Hace unos meses, cuando estaba preparando este proyecto de atlas sentimental, mi amigo J.A. me llamó desde Boston una tarde y me pidió que hablase de lugares donde la gente pudiera abrazarse y besarse. Nunca se me había ocurrido esta premisa para recomendar un punto del planeta y prometí que pensaría en ello.
Días después vino a mi mente uno de los besos más famosos del mundo. Ese en el que una enfermera se derrite entre los brazos de un marinero durante el final de la Segunda Guerra Mundial.
Les cuento... El 14 de agosto de 1945 Japón firmaba su rendición y todo Estados Unidos se echó a la calle para celebrar el final del conflicto armado.
Fue en Nueva York, en Times Square, donde una enfermera, Greta Friedman, se dejó llevar por la euforia del momento -¿quién no lo haría?- y cayó rendida en el efusivo abrazo de ese hombre con traje azul y gorrito blanco que la sujeta por la cintura. ¡Qué momento! Alguien inmortalizó para siempre un segundo mágico que representa totalmente la pasión humana. Fue el fotógrafo Alfred Eisenstaedt quien tuvo la suerte de captar con su cámara Leica esta imagen icónica de la historia.
Varios hombres y mujeres dijeron ser los retratados en esa fotografía años después de ser publicada. Greta vio la imagen en la década de los 60, veinte años después nada menos, en un libro del fotógrafo y se reconoció a sí misma, pero eran varias las candidatas que se disputaban tal honor. Se puso en contacto con la revista Life, primera publicación que había expuesto la obra, y ahí le informaron del jaleo que había con la verdadera identidad de la protagonista.
Nació en 1924 en Austria, bajo el nombre de Greta Zimmer, y emigró a Estados Unidos en 1939 junto a dos de sus hermanas tras la ocupación nazi. Su familia original se disolvió entre varios países debido a la persecución de los judíos. No volvió a ver a sus padres dado que ambos murieron en el holocausto.
Aquel 14 de agosto estaba trabajando como asistente de un dentista, por eso salió a la calle con su uniforme blanco y se mezcló con el gentío que llenaba el centro de la ciudad. Nueva York era una fiesta y esa foto un símbolo eterno de un momento crucial.
Fue George Mendosa, un veterano de guerra, el que aquel día tomó a Greta por la cintura y la besó en esa pose que ha quedado grabada para la posteridad. Estaba de permiso en Nueva York cuando se enteró de la noticia y salió a celebrarla como el resto del país. Se topó con la enfermera en medio de la plaza y acto seguido la agarró y se fundieron en ese beso loco. Ni siquiera sabían cómo se llamaban. Otro fotógrafo, Victor Jorgensen, inmortalizó el momento desde un ángulo diferente y publicó la fotografía en The New York Times.
“No fue algo romántico, sino una forma de decir: gracias a Dios, la guerra ha terminado”, declaró Greta.
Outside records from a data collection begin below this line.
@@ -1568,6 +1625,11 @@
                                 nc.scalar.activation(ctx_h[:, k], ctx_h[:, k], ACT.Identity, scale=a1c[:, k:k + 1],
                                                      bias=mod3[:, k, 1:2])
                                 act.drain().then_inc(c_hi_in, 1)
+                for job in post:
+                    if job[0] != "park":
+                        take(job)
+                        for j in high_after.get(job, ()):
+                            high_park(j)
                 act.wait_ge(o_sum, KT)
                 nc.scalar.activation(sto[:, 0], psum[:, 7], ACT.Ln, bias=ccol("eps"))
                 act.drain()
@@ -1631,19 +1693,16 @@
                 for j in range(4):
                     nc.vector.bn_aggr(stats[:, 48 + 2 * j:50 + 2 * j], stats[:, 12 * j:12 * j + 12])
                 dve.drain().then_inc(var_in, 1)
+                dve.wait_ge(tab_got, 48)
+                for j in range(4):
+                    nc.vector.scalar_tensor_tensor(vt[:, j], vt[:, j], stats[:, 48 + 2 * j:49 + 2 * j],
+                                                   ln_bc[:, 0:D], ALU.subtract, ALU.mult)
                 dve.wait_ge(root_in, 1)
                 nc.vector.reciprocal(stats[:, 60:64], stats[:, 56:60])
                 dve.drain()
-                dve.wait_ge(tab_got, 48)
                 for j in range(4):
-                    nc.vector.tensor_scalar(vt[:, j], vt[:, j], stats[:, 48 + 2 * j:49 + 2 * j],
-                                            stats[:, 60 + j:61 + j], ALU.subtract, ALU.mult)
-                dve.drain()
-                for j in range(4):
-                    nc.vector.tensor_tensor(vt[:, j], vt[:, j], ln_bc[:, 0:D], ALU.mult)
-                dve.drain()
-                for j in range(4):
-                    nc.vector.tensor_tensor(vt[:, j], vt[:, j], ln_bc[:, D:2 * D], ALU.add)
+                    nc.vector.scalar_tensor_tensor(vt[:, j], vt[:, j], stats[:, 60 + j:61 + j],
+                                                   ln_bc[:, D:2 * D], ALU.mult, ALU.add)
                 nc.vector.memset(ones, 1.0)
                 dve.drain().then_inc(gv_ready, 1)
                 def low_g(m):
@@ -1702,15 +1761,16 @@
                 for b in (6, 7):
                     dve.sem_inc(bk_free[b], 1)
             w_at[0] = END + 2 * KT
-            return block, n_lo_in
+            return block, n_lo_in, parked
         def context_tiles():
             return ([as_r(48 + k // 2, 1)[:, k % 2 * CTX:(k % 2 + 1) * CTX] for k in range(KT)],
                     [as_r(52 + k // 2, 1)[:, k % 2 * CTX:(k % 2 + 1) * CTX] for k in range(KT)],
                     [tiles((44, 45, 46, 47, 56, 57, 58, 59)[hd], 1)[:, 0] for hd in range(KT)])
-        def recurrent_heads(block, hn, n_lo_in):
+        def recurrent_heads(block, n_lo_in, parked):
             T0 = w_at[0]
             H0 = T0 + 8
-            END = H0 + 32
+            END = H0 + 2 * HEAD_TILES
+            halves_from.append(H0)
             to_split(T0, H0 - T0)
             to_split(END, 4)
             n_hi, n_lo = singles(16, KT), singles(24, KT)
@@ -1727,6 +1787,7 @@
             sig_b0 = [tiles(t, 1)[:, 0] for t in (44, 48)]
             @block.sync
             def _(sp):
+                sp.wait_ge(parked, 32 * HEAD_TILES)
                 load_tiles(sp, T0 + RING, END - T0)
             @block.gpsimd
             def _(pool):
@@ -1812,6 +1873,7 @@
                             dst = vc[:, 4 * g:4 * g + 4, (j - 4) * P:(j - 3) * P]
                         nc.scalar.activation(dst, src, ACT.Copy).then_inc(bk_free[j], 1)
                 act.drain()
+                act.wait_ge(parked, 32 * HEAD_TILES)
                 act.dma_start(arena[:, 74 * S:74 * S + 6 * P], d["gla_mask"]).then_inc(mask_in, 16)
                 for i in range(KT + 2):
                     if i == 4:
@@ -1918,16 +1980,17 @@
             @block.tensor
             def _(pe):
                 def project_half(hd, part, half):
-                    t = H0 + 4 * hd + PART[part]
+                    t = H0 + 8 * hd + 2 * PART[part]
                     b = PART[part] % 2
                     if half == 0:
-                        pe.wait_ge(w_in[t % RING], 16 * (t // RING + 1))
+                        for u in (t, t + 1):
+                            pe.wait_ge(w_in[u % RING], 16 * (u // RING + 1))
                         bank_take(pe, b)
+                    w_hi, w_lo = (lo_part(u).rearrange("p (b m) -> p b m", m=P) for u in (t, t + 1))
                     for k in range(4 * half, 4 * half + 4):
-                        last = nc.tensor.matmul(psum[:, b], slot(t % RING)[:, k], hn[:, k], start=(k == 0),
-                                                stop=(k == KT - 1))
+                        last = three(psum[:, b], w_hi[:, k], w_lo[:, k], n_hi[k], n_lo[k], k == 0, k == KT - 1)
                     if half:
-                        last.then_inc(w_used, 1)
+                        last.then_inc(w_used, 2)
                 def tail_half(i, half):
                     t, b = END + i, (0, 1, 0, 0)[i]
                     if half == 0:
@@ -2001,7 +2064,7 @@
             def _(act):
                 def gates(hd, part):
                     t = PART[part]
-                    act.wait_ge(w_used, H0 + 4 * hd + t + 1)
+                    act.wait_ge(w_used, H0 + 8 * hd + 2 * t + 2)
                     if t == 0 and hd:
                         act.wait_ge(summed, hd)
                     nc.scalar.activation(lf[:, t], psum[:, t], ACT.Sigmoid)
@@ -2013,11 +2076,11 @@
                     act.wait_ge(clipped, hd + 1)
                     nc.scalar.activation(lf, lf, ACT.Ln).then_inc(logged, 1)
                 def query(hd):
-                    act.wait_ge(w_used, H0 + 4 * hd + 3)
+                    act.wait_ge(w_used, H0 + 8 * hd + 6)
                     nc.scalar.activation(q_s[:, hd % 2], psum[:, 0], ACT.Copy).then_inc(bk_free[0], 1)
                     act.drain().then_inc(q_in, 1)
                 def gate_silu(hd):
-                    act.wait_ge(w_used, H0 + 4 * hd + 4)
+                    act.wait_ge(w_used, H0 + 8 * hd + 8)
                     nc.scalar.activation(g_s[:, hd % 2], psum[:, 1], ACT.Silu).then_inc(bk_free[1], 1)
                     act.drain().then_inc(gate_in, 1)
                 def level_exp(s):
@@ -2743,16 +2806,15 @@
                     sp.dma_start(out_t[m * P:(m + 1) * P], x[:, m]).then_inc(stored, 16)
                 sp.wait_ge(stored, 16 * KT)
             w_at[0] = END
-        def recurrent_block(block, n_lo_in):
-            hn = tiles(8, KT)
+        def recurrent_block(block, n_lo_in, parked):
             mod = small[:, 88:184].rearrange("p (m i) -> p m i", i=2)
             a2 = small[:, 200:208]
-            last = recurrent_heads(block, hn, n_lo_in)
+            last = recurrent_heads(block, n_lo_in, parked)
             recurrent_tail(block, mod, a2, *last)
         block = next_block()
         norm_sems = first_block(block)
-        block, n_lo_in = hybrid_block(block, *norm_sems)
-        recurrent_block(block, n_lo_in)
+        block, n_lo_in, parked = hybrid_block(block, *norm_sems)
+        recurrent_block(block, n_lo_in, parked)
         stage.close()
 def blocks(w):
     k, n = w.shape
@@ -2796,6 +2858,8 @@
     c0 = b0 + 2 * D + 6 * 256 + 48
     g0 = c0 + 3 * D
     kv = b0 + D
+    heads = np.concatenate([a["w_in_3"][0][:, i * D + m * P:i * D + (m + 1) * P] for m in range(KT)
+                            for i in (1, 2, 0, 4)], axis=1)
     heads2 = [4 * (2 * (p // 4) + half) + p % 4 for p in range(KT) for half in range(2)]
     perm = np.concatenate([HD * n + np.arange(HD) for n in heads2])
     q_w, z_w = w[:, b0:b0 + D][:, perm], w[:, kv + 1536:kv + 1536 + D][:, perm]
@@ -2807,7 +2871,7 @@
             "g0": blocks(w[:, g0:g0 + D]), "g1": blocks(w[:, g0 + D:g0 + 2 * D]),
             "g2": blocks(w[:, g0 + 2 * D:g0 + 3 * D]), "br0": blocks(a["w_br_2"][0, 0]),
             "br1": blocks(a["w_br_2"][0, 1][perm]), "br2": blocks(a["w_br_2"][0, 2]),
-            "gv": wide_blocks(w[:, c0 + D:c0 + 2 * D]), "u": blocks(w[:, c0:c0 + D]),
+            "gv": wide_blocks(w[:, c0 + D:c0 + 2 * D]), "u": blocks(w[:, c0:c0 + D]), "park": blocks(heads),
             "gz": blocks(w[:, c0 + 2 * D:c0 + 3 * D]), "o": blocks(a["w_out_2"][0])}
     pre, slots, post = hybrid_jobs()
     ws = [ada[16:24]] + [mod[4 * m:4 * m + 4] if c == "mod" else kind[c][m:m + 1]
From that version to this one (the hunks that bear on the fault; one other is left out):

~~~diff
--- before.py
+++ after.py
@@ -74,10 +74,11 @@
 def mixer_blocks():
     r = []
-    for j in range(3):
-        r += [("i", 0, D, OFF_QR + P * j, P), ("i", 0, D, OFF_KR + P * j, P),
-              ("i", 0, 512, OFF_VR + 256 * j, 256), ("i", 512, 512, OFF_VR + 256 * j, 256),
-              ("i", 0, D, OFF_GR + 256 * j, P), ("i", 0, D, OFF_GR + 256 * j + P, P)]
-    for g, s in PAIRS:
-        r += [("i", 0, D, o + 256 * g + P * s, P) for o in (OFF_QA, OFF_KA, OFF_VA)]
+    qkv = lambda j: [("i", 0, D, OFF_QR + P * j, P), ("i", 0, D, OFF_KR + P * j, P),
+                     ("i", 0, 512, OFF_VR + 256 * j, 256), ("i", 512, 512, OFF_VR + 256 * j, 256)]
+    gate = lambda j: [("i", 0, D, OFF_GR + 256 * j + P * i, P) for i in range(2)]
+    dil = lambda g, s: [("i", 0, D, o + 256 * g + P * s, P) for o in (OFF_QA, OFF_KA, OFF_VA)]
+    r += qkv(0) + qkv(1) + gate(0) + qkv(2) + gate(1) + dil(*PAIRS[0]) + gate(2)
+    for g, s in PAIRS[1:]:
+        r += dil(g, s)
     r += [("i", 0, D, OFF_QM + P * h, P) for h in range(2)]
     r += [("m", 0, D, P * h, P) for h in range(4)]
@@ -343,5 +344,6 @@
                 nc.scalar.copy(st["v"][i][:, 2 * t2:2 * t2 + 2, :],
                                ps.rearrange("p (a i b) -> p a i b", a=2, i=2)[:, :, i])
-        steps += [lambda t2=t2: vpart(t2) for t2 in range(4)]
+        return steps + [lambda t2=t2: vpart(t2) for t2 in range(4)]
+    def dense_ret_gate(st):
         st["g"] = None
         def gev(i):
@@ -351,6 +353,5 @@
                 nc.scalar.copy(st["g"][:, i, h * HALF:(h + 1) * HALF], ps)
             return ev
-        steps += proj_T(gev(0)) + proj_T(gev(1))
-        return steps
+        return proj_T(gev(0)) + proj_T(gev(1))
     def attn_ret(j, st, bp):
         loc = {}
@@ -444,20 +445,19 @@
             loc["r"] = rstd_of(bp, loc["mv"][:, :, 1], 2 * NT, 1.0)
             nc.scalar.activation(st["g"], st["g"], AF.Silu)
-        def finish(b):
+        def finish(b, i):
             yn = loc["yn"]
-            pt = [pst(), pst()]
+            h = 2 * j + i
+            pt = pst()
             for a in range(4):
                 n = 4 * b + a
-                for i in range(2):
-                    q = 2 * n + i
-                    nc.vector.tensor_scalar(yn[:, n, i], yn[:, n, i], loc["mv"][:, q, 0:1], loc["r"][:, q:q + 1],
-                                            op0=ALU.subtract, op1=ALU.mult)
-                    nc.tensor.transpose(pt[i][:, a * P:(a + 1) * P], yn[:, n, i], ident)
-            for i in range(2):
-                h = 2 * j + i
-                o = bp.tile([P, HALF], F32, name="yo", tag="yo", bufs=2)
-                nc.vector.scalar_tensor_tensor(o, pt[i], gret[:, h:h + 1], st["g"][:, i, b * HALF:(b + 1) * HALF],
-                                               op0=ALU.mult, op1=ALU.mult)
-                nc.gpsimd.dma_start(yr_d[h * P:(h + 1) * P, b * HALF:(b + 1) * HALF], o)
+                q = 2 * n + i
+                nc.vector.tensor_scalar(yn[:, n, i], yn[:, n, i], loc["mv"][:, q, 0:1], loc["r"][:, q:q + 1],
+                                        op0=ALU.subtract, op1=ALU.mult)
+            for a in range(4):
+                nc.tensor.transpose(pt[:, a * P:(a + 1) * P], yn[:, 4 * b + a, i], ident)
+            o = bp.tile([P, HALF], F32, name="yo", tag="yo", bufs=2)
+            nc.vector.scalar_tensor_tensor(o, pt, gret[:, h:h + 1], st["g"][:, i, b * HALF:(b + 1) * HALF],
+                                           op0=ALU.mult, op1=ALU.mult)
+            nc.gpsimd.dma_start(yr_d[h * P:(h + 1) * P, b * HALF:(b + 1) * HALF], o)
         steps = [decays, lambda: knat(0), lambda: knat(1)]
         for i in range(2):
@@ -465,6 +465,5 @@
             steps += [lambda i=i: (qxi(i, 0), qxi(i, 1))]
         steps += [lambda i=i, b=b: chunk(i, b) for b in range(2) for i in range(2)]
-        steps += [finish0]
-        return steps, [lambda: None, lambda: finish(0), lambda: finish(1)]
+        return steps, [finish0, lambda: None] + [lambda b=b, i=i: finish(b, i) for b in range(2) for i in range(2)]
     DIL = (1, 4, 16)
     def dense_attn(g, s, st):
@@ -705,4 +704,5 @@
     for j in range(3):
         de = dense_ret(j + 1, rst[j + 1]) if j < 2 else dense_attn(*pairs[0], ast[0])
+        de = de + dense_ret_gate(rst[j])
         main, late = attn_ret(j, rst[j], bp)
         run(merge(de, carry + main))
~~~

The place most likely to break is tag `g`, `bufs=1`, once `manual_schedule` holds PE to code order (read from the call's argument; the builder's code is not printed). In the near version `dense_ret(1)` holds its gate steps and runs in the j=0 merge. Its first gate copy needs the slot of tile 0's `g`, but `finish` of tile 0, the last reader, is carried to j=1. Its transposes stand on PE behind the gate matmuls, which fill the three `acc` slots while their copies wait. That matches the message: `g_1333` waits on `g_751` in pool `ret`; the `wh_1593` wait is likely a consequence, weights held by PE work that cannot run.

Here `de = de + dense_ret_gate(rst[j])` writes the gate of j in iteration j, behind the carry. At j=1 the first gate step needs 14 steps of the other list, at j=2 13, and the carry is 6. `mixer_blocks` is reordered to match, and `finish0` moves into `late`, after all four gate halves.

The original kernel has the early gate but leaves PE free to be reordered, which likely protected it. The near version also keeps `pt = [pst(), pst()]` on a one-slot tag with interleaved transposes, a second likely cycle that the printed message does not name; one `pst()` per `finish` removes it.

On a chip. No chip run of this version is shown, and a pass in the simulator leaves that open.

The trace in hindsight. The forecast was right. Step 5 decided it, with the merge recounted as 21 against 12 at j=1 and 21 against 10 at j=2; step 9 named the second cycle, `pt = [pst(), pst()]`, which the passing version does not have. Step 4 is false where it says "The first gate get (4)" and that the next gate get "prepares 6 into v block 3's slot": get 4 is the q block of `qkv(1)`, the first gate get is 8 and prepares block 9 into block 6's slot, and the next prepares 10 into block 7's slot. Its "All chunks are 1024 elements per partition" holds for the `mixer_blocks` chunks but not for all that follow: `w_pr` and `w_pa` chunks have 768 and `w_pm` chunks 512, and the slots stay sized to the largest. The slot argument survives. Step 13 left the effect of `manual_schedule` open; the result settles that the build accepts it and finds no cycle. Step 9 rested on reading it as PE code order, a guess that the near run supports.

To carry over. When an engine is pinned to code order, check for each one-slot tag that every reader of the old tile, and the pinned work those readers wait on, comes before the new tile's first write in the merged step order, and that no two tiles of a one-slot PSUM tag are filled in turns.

Falleció en Virginia a los 92 años. George lo hizo en Rhode Island a los 96. En los tiempos actuales se ha llegado a considerar acoso y agresión ese instante eufórico. Más allá de la controversia, yo prefiero pensar que son estas pasiones las que mueven el mundo y nos salvan de la tristeza. Era otra época, otras circunstancias y un lugar muy concreto: en este caso, el contexto lo es todo. Para qué complicarlo más.
Y para recordarles este beso y su historia, hoy les llevo al puerto de la ciudad californiana de San Diego. Allí, una reproducción gigantesca de esa pareja que todos conocemos, hace sombra al atardecer sobre las olas. La gente se acerca a admirarla y a sentirse un poco pequeñita. Se comen un helado apoyados en las piernas interminables del marinero. Y todos podemos soñar que somos los protagonistas de ese beso con mayúsculas que marcó el final de una época y el comienzo de otra. El beso que dejó atrás una maldita guerra y encaminó al mundo hacia la ansiada paz.
En fin, no hace falta ir a Nueva York ni a San Diego para besarse. Cada uno es libre de elegir el momento y el lugar. Sólo les digo una cosa: bésense, bésense mucho. Todo lo que puedan. No paren de besarse. Iluminen el instante, enciendan el deseo. Róbense un beso en la esquina de la cocina mientras calientan el café, o cuando se cruzan por el pasillo de casa. No se queden con las ganas. Déjense llevar, que no somos nada y nada vamos a dejar aquí.